He had conversations with friends working on tools to pair with ChatGPT, and followed online discussions intently. One day, something occurred to him: "ChatGPT is only as good as the prompts you give it, and there was no place like a database that you could go to find these prompts. So I was like, okay let me build something very simple and see what happens."
Sriram went deep on ChatGPT Reddit and Twitter threads, and started pulling prompts that people said were effective for different applications, and compiling them on a website that he called PromptVibes. The site has a rudimentary, old-school internet feel, and on the home page there's a simple fill-in-the-blank search bar that says: "I'm a ___ looking to___ about___." Below, a button reads: "Find matching prompt."

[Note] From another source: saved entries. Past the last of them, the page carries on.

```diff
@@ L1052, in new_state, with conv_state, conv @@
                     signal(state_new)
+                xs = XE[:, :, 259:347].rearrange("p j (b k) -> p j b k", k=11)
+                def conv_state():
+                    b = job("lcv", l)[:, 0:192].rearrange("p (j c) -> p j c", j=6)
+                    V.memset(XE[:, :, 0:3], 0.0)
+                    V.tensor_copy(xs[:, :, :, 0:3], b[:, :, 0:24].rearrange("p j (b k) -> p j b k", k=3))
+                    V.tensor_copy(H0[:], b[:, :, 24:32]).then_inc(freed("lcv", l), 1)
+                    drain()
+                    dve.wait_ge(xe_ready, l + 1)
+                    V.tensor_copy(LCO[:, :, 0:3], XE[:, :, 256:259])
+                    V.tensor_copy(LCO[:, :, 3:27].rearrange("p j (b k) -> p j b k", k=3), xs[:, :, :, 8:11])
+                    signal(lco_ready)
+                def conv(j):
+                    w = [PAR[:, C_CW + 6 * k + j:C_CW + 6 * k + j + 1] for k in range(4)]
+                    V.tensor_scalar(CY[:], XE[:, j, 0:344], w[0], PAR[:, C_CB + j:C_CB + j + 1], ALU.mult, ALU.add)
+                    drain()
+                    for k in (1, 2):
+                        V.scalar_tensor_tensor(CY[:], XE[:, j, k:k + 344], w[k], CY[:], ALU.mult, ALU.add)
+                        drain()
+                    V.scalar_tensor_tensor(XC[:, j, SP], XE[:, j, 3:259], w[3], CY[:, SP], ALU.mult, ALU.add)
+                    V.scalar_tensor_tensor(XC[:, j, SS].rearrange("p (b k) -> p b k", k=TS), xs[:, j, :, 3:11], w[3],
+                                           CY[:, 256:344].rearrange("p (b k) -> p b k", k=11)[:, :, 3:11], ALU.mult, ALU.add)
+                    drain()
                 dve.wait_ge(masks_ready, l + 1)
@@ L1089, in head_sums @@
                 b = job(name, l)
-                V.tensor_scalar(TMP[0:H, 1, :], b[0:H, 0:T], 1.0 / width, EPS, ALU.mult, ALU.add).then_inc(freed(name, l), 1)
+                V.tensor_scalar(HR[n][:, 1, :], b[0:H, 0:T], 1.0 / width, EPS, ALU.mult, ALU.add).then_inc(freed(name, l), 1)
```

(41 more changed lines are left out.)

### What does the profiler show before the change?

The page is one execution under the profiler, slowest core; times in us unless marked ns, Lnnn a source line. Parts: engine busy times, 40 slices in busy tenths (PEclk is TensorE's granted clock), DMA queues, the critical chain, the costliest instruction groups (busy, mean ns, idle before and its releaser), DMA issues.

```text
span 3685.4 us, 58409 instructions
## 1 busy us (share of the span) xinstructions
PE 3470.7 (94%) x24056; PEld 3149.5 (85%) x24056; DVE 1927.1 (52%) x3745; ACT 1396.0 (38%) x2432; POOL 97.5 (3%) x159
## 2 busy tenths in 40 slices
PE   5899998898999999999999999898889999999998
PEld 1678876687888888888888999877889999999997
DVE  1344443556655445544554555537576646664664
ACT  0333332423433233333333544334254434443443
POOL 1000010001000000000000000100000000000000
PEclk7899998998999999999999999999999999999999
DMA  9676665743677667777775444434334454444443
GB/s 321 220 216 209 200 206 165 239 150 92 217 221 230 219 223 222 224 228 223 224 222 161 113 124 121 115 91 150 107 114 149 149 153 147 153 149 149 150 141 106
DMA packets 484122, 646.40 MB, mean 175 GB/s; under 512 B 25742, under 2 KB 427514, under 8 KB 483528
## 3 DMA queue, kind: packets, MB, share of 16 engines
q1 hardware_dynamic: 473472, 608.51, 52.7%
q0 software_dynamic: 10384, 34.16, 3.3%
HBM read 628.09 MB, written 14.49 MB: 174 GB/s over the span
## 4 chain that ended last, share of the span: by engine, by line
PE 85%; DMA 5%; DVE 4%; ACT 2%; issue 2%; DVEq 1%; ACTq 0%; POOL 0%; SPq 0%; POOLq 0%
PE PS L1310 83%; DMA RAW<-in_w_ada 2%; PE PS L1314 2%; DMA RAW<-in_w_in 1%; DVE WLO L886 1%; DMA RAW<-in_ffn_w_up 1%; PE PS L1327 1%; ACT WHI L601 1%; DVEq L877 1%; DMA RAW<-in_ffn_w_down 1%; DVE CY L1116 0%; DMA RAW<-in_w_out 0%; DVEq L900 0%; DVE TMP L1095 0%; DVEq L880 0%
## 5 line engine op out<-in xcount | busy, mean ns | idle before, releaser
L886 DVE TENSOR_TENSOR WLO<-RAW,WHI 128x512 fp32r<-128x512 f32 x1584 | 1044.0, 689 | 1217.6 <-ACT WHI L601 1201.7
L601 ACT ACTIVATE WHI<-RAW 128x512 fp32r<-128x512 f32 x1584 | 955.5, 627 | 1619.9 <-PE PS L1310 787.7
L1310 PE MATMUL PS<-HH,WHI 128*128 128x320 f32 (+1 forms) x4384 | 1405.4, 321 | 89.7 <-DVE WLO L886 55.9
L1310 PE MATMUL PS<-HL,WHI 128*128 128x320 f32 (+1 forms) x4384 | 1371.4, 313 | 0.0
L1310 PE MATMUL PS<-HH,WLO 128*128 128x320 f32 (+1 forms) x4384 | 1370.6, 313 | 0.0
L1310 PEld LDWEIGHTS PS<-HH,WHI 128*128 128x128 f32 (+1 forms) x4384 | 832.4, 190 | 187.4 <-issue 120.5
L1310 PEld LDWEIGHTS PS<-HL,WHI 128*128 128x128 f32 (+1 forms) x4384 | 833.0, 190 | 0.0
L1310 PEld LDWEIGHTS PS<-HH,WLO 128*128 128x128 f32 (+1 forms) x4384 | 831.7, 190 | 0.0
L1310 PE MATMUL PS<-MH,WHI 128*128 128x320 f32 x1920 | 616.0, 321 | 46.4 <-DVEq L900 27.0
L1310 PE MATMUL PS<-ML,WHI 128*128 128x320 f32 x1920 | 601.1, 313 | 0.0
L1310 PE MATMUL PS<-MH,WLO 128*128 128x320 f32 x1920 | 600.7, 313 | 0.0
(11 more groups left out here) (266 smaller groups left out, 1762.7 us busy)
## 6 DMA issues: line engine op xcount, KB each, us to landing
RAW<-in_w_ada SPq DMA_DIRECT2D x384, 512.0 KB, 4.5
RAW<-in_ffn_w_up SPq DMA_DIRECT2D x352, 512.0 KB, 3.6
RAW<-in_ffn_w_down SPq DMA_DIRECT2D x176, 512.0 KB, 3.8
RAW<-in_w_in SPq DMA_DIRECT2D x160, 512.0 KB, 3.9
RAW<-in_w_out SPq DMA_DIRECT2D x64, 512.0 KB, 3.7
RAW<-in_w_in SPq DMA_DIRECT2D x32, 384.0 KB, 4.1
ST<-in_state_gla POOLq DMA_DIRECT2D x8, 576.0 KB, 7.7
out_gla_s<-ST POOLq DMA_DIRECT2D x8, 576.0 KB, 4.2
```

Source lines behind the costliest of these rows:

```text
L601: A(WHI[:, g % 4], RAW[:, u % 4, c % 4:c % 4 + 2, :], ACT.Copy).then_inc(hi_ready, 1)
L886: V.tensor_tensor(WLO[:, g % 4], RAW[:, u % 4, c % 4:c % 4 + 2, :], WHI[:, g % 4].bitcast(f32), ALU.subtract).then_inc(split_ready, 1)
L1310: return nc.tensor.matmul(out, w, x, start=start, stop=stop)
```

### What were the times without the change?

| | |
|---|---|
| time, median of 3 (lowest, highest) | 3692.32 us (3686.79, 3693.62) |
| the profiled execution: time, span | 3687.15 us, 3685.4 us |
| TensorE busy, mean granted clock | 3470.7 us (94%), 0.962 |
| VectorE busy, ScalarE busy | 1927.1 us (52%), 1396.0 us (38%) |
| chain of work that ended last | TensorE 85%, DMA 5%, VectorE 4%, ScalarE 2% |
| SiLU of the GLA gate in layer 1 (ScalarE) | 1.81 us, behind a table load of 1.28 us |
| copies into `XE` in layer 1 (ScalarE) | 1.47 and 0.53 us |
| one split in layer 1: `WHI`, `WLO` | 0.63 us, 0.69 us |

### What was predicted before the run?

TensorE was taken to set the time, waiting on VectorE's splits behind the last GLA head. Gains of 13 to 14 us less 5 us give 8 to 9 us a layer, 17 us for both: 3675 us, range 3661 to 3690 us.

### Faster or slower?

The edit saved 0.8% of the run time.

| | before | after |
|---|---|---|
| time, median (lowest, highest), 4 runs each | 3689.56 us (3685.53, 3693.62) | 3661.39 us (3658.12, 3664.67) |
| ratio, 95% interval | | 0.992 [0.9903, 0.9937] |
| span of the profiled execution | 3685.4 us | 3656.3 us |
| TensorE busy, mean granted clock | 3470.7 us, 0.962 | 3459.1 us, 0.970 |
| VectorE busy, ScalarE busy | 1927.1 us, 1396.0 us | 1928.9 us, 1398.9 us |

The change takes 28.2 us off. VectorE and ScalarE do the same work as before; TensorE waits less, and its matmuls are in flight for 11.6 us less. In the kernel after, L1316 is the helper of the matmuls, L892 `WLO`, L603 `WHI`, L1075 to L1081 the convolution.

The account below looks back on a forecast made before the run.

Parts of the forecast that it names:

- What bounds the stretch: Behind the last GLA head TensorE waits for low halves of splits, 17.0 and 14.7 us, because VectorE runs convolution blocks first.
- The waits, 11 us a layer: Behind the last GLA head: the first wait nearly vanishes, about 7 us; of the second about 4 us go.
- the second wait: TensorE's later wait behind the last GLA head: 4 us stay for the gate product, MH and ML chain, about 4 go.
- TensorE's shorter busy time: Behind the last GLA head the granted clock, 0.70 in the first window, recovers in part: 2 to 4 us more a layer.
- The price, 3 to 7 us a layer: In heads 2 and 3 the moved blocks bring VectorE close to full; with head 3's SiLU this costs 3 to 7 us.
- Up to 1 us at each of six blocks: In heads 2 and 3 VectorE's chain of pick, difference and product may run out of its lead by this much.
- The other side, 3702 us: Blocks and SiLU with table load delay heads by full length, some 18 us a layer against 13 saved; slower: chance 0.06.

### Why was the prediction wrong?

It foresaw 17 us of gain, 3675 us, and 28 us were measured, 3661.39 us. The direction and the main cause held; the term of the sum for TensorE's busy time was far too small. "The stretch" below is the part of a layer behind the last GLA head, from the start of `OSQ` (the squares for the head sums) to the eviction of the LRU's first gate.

Within three or four months, his website hit 100,000 unique visitors.
"This was like zero pain traffic, it just caught on," he says. "I think if you build something that actually solves people's problems, they'll start posting on Instagram and TikTok, and you'll get organic growth. So once that happened, I was like, okay, there's something to be built here."
He started writing a newsletter, and using a pop-up on the PromptVibes site to ask visitors if they wanted to subscribe. The subscribers started piling up fast, but he'd read online that he should hold off on trying to monetize until he hit 5,000 subscribers. "I love being part of online communities," he says. "That's a secret I've found over the last year — whether you want to know about SEO or newsletters, people are just happy to share their knowledge."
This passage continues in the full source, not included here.